Mais de uma hora se passou até que alguém viesse limpá-lo. Sentia toda a impotência de estar sobre um monte de merda, deslizar sobre ele, e nada poder fazer, a não ser esperar. Esperar que alguém o alcançasse em sua dignidade ferida, e fosse capaz de condoer-se a ponto de ajudá-lo. Aquele lugar ensinava-o a virtude da resignação, pois, quando a impotência supera todos os limites, é a única coisa que resta.
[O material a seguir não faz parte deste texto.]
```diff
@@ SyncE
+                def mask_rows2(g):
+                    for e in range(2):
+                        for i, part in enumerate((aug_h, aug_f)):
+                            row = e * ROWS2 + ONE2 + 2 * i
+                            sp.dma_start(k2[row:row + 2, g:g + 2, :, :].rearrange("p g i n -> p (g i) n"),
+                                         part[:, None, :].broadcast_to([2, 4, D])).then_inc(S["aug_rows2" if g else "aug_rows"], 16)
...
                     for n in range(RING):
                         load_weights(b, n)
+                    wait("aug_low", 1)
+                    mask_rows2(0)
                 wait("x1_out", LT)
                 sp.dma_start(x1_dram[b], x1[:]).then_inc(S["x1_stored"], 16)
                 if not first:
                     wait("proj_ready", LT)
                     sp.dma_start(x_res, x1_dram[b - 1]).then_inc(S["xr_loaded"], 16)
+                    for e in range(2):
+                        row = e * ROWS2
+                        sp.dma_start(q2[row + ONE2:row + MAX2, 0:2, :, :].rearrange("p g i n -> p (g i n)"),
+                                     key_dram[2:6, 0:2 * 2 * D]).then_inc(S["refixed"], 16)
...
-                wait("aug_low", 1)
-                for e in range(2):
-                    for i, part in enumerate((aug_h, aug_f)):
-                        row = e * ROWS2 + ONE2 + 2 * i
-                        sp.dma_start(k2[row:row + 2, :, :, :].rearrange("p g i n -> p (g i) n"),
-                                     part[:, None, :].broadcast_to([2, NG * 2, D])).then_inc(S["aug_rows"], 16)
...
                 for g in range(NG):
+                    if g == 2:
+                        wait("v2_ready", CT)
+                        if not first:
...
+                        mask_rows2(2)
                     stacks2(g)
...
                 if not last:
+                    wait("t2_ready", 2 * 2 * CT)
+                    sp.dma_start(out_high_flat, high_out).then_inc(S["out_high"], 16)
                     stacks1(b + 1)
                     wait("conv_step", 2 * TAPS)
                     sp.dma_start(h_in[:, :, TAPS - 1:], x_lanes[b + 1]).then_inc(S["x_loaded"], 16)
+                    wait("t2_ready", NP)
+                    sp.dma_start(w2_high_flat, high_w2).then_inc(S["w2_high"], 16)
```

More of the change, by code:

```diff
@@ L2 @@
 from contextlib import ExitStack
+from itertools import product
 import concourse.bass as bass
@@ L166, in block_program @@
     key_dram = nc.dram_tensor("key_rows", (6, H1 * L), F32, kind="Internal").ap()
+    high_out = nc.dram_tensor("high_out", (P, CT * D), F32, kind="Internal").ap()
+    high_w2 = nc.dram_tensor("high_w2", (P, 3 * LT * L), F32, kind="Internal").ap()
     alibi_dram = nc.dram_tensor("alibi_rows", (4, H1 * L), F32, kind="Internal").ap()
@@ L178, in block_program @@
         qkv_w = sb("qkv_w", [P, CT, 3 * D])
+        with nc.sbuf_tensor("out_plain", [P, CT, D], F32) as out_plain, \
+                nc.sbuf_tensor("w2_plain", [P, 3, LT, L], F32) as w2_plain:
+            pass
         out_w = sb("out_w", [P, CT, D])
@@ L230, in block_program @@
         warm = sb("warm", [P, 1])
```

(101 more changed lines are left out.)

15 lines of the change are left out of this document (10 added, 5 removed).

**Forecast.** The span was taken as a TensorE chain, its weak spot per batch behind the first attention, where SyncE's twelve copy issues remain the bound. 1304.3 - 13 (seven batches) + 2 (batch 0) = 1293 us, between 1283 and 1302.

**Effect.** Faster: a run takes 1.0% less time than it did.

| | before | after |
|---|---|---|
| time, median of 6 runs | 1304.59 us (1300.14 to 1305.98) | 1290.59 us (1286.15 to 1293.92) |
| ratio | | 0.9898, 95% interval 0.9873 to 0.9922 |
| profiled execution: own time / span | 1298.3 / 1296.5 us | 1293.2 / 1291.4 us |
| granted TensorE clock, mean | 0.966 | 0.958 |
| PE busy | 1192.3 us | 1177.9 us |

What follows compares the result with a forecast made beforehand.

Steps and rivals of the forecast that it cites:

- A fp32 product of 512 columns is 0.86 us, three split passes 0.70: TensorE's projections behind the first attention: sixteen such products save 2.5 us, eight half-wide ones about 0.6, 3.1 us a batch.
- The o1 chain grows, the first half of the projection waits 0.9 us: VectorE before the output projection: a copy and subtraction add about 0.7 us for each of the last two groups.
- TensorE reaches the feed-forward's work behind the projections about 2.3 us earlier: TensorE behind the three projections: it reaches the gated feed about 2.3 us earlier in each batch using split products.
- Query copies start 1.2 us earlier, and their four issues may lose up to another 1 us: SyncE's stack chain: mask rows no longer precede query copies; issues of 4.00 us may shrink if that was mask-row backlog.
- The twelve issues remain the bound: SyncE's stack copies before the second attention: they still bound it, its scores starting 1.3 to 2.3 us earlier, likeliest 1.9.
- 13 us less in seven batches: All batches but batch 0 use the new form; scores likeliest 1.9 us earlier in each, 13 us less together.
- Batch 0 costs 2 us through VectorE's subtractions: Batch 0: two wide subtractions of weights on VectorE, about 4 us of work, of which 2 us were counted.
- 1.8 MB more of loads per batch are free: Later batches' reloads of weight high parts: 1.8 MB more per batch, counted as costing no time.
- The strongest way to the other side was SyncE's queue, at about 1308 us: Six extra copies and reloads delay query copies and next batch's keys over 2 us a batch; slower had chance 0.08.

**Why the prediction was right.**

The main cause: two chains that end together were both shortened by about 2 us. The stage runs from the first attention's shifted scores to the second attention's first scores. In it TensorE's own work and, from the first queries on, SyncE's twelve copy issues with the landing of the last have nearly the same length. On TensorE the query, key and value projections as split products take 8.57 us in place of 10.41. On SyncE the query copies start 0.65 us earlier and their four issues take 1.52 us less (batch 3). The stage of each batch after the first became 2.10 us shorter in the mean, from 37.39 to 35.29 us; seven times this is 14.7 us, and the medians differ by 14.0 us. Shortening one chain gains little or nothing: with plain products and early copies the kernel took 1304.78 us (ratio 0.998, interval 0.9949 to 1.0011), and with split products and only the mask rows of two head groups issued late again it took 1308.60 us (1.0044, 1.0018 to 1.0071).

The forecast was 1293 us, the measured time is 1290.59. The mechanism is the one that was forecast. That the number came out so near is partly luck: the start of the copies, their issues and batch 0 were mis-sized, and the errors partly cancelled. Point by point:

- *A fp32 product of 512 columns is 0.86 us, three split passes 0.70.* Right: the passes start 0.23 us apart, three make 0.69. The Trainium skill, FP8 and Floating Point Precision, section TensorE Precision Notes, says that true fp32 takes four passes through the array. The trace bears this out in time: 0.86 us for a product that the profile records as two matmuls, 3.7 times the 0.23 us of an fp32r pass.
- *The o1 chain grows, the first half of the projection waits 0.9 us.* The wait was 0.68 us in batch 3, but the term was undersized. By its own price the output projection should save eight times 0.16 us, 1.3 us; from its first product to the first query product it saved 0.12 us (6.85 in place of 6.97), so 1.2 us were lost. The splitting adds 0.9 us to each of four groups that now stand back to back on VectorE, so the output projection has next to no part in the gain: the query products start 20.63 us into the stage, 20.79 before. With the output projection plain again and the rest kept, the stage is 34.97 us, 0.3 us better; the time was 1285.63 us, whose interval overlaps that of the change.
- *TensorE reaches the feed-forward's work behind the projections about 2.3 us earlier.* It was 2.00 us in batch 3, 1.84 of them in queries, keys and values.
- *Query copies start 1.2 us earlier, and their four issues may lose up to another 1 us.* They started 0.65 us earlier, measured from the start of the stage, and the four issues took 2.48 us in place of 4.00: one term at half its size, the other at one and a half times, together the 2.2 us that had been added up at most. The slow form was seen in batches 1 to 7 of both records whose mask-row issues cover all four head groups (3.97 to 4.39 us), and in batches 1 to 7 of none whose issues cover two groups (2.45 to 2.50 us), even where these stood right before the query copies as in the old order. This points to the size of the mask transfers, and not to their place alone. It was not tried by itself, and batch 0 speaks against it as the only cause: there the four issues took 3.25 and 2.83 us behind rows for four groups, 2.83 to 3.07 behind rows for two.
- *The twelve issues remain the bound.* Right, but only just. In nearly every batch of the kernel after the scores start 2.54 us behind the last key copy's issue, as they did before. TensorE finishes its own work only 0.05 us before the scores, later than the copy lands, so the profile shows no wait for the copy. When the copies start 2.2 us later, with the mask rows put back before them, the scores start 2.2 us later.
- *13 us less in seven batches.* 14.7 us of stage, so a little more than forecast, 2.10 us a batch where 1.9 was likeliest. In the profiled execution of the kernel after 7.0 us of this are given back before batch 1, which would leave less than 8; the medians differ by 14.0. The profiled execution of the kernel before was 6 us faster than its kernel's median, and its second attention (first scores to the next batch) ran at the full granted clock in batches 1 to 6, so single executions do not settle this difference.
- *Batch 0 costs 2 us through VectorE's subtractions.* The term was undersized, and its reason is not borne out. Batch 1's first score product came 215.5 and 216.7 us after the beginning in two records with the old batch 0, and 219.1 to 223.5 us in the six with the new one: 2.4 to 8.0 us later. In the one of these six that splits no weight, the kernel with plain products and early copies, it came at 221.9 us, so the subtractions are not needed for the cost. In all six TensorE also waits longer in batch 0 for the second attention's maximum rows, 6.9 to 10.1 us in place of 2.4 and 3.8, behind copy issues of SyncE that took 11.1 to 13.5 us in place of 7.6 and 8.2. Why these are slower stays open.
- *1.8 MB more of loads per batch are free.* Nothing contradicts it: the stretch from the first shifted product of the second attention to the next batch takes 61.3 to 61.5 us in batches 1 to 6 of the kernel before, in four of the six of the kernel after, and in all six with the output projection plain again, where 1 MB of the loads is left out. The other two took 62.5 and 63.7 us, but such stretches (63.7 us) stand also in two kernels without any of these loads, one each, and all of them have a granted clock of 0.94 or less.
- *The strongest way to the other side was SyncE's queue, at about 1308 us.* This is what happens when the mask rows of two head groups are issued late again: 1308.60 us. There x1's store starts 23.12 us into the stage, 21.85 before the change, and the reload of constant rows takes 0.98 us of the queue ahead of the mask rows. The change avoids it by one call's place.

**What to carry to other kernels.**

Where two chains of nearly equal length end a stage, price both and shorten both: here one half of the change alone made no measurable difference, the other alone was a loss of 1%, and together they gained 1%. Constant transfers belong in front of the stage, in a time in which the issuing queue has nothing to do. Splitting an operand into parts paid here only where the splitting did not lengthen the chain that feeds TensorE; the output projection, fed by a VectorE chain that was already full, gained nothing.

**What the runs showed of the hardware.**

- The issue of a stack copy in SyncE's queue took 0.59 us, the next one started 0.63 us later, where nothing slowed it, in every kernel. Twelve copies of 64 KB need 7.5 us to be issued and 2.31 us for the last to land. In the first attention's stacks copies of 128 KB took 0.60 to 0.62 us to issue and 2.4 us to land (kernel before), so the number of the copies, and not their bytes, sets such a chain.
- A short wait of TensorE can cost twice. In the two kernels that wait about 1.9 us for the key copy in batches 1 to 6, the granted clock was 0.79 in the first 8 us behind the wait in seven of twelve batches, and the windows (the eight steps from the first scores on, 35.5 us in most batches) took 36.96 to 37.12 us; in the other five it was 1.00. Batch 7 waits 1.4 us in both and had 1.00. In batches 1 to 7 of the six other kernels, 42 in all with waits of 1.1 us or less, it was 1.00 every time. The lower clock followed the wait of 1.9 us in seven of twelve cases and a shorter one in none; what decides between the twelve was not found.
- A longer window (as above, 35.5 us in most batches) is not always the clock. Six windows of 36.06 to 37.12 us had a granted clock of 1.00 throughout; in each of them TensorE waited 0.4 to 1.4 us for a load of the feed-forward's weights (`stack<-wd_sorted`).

O momento mágico provavelmente seria mais contundente se se estruturasse como uma novela, muitíssimo mais curta. O fôlego necessário para um romance é pequeno. O final é totalmente previsível. Ainda falta um pouco de traquejo para o escritor baiano. A escrita é regular, sem muitos sobressaltos, mas o texto poderia correr mais suave, sem buracos. Como quando passamos por lombadas na estrada, somos lembrados a todo instante que: Alberto tem 88 anos; o filho preferido morreu; ele acha que a morte o esqueceu; o corpo dele é decrépito e flácido; ele ama o mar; na frente do apartamento dele há uma baiana vendedora de acarajés, uma floricultura e surfistas; ele nunca aprendeu a surfar; ele acha que a melhor parte do dia é o amanhecer, quando o sol tinge o mar de dourado; as filhas dele são chatas; ele quer morrer; ele quer ser cremado e jogado no mar. É visível a preocupação em colocar o leitor na pele do velho. Ao ler uma e outra e uma terceira vez o mesmo pensamento, a mesma vontade mórbida de se encontrar com o filho afogado, sentimos na pele o tédio, o desprazer e a angústia daquele homem. De que o leitor vai querer que Adalberto morra — e logo —, não há dúvidas. O problema é distinguir se ele quer que o velho seja levado por Caronte por se condoer e compreender sua situação ou porque está cansado da ladainha.